How Do They Know Which Way Is Up?

Marilyn Hayden and Megan Moore explore gravity signaling in plants.

Gravity. Actors Sandra Bullock and George Clooney provided a theatrical look at how humans might experience the lack of gravity in space. But what about plants?

Humans have touched the moon and sequenced the human genome. But answers to how plants respond to gravity are just now being unlocked—by students in the Wyatt Lab at Ohio University.

While the Gravity actors dealt with a nightmare scenario, undergraduate students are processing through what would have been a nightmare amount of data thanks to Bioinformatics classes and the Genomics Lab.

In the genes of mutant plants, they are identifying how plants signal which way is up.

But unlike the movie, plants from the Wyatt lab really are going into space—on a NASA flight.

Gravity or Sunlight? Which Way Is Up?

Undergraduate student Marilyn Hayden ’13 dispelled the myth right away with a group of visiting Logan High School students. Plants do not grow “up” because they are attracted to sunlight. They grow up because they are responding to gravity.

Hayden picked up a spindly plant growing in a little black plastic container and turned it on its side, explaining that their research begins in the refrigerator, with plants on their side perpendicular to the gravitational pull of the Earth.

The plants are too cold to respond, but they “remember” which way is up, and when they are taken out of the refrigerator and returned to upright, they bend. They “remember” being on their side in the fridge.

Up in Space, in the Dark

When the Wyatt Lab experiment makes its space flight, the seeds will germinate and grow in the dark. A control lab on Earth will mirror the space conditions—with gravity as the only variable.

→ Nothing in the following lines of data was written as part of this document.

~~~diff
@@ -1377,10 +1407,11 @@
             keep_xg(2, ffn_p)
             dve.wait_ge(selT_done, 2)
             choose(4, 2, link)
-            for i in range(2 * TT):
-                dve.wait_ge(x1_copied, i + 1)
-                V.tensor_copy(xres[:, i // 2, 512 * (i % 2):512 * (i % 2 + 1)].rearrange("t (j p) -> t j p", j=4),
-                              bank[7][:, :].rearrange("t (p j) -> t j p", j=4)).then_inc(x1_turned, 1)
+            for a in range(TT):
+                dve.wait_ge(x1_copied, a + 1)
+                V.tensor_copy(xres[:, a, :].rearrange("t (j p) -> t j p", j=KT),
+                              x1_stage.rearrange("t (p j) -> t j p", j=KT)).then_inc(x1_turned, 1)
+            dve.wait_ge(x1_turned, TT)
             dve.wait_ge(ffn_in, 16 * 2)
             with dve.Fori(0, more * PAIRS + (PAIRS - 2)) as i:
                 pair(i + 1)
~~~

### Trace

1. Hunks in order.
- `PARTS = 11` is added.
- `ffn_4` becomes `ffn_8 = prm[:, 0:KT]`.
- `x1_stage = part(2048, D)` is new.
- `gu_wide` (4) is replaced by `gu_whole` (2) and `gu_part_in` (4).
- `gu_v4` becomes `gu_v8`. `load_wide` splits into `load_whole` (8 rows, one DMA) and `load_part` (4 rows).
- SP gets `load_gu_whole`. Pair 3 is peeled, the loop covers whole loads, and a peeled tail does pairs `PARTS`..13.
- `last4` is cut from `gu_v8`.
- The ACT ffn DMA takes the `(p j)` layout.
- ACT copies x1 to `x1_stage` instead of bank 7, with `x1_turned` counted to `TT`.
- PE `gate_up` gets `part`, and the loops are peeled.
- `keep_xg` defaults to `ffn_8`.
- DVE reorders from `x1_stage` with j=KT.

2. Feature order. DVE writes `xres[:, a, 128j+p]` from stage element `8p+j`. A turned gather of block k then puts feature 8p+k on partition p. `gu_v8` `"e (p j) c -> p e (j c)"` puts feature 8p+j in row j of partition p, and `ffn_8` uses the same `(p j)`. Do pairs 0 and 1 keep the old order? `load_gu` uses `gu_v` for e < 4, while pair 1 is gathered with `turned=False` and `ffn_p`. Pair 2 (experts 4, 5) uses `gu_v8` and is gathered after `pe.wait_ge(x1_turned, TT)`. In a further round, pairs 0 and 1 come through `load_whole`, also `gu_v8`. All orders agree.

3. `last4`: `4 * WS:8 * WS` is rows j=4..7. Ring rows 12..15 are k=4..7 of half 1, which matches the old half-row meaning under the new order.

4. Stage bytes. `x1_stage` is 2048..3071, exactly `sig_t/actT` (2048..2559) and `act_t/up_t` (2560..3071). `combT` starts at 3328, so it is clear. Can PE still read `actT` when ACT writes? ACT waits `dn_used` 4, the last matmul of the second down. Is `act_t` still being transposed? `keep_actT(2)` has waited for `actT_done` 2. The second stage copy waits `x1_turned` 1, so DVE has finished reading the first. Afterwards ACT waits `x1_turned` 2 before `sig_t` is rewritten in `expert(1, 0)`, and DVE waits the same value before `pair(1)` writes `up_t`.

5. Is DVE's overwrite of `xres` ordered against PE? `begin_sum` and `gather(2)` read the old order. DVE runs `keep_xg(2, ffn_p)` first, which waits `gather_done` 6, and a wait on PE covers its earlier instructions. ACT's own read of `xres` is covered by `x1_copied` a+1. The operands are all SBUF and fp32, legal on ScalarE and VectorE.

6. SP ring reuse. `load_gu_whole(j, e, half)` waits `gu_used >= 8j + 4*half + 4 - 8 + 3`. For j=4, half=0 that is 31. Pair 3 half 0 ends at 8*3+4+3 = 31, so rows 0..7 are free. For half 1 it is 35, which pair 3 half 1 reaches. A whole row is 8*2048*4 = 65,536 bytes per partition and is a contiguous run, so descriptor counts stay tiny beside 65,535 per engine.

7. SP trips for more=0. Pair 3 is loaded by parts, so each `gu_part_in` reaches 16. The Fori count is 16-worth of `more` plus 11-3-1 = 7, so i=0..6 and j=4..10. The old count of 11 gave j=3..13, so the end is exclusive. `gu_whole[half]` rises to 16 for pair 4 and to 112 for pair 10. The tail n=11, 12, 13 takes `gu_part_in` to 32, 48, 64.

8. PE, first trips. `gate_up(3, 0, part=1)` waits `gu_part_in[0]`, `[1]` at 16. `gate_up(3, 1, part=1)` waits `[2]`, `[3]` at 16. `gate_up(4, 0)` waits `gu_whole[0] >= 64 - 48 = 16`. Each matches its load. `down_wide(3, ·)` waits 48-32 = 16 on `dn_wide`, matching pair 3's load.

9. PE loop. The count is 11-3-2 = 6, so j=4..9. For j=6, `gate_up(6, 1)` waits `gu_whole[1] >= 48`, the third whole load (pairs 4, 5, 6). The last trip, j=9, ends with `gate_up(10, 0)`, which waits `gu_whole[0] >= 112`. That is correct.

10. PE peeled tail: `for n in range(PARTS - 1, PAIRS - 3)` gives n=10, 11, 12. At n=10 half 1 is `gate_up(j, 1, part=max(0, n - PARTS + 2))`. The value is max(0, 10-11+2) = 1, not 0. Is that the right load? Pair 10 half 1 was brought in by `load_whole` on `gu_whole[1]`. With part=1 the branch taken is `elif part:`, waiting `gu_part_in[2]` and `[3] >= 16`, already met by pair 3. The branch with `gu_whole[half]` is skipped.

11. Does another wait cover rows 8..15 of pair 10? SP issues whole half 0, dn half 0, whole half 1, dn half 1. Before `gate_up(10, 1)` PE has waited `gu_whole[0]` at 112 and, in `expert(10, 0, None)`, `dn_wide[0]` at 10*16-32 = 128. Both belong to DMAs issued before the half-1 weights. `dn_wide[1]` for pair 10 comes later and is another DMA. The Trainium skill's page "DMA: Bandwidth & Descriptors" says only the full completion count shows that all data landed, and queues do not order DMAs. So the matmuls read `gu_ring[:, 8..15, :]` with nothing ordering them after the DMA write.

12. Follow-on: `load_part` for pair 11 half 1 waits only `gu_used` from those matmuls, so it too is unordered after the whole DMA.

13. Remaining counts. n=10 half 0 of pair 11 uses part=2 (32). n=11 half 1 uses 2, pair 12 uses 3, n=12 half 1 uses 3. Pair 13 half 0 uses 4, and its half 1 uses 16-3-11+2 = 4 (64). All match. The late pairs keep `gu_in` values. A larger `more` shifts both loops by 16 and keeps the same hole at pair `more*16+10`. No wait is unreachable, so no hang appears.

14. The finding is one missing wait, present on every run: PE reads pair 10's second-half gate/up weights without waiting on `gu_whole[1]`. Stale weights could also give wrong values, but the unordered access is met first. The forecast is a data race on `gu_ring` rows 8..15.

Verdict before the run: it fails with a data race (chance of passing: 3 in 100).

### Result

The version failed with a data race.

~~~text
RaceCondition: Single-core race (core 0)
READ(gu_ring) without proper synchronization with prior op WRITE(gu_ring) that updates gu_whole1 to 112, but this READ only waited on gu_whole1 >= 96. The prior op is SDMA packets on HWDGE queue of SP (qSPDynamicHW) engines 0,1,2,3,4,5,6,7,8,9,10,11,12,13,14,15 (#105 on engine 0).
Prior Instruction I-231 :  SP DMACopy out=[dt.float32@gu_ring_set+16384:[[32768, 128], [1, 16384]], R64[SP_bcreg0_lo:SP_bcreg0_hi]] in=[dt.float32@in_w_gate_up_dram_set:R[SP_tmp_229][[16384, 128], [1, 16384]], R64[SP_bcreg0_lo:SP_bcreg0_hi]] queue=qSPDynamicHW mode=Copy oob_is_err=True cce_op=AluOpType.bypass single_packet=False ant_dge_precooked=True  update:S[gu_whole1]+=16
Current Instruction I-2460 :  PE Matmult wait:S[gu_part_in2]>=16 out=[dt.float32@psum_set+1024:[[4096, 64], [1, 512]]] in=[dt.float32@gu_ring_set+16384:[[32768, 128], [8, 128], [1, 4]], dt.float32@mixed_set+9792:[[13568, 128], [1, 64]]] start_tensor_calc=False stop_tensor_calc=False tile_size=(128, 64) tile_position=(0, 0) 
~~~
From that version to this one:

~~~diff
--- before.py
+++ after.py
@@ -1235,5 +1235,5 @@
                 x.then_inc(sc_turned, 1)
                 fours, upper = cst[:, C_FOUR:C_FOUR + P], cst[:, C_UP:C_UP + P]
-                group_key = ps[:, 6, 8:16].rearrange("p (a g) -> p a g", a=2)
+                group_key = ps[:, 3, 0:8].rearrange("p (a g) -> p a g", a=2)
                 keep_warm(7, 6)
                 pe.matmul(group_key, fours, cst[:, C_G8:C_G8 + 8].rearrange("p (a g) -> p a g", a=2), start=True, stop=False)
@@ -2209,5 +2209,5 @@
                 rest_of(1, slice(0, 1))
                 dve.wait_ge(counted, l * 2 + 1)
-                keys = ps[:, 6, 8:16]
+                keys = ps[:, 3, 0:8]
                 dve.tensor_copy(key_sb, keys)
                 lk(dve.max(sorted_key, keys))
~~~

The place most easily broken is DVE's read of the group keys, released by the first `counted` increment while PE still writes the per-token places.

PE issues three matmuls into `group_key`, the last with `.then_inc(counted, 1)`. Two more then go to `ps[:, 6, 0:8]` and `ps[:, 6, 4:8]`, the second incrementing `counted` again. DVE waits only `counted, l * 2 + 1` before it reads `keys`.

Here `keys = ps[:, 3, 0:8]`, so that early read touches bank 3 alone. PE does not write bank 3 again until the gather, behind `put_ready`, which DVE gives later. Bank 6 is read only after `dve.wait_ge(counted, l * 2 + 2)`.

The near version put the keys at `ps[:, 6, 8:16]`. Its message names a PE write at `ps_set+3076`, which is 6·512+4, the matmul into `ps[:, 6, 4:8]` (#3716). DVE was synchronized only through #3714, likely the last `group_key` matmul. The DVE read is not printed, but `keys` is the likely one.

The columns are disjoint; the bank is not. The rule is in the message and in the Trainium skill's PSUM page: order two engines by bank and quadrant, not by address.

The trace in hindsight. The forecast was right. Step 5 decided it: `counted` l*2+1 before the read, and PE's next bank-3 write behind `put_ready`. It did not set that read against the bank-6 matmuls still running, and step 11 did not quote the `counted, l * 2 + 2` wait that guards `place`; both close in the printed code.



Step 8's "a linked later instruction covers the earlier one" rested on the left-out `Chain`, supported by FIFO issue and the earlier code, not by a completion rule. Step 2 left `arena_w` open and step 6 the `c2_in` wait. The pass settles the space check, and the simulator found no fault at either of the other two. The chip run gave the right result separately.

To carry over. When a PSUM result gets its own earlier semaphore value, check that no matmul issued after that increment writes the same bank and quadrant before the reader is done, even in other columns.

When seedlings germinate in the soil, gravitational signaling tells them which way to grow, and it was that gravitropic signaling that Dr. Sarah Wyatt began exploring about 15 years ago. At that time, scientists knew almost nothing about how plants “signaled” gravity.  Now hers is one of only a few labs in the world—including one in Wisconsin and one in Japan—studying how plants respond to gravity.

“If I touch you, you know you’ve been touched, and it’s electrical signals. Plants don’t have electrical signals. So I’m interested in how they transfer information, and the thing that I work on most is gravity because gravity affects how plants grow, it affects limb position, root position, everything,” says Wyatt, Professor of Environmental & Plant Biology and College of Arts & Sciences Coordinator of Undergraduate Research.

Wyatt’s student researchers—undergraduates and graduate students—work with a fast-growing plant called Arabidopsis.

Mutants and “Gypsis”

The “gypsy” mutants are the stars of the show.

It just sounds like science fiction. The plants referred to as “gypsis” are gravity persistent signal (gps) mutants. The mutants are Arabidopsis plants with genetic mutations that allow the researchers to help isolate the genes controlling the gravitropic signaling. Gravity is a fundamental stimulus governing plant growth and development. Normally, plant shoots bend up in response to being on their side (gravistimulation). However, if plants are put on their side in the cold, they don’t bend. But if you return them to room temperature, they bend in response to the cold signal. They “remember.” Plants can sense gravity in the cold but cannot respond. The hormone (auxin) that causes bending is not transported properly and, therefore, the plants don’t bend.

“We used this phenomenon to find mutants that were defective in the mechanisms responsible for the signal transduction events linking perception of gravity and the transport of auxin,” Wyatt says.

Once they had the mutants identified, it was time for the genetic work—both microarrays that are done in the Genomics Lab adjacent to Wyatt’s lab, but starting last year, deep-sequencing of the plant genes.

Dr. Sarah Wyatt demonstrates making an agarose gel on a lightbox that allows researchers to visualize the DNA band.

Bioinformatics and the ‘Magic 8’

Studying how genes are “expressing” during the cold and warm-up segments of the experiment produces an enormous amount of data that has to be analyzed. That’s where bioinformatics comes in.

“Mutants are great,” Wyatt says. “They’re defective in something. The problem is you have to figure out what the gene is. We’ve had a really hard time figuring out what some of these genes are. Now that sequencing has come down in cost so much, we took all the mutants that we didn’t have a gene for, and we sequenced them all, which turns into a bioinformatics nightmare, because now we have 125,000 base pairs and wild type plus four mutants worth of data.”

Sampling at time points across the cold and warm-up treatment, Wyatt and her students—almost all of them undergrads— looked at a gene expression microarray of what genes were coming up and down, using computer programs to help sort the huge amounts of data.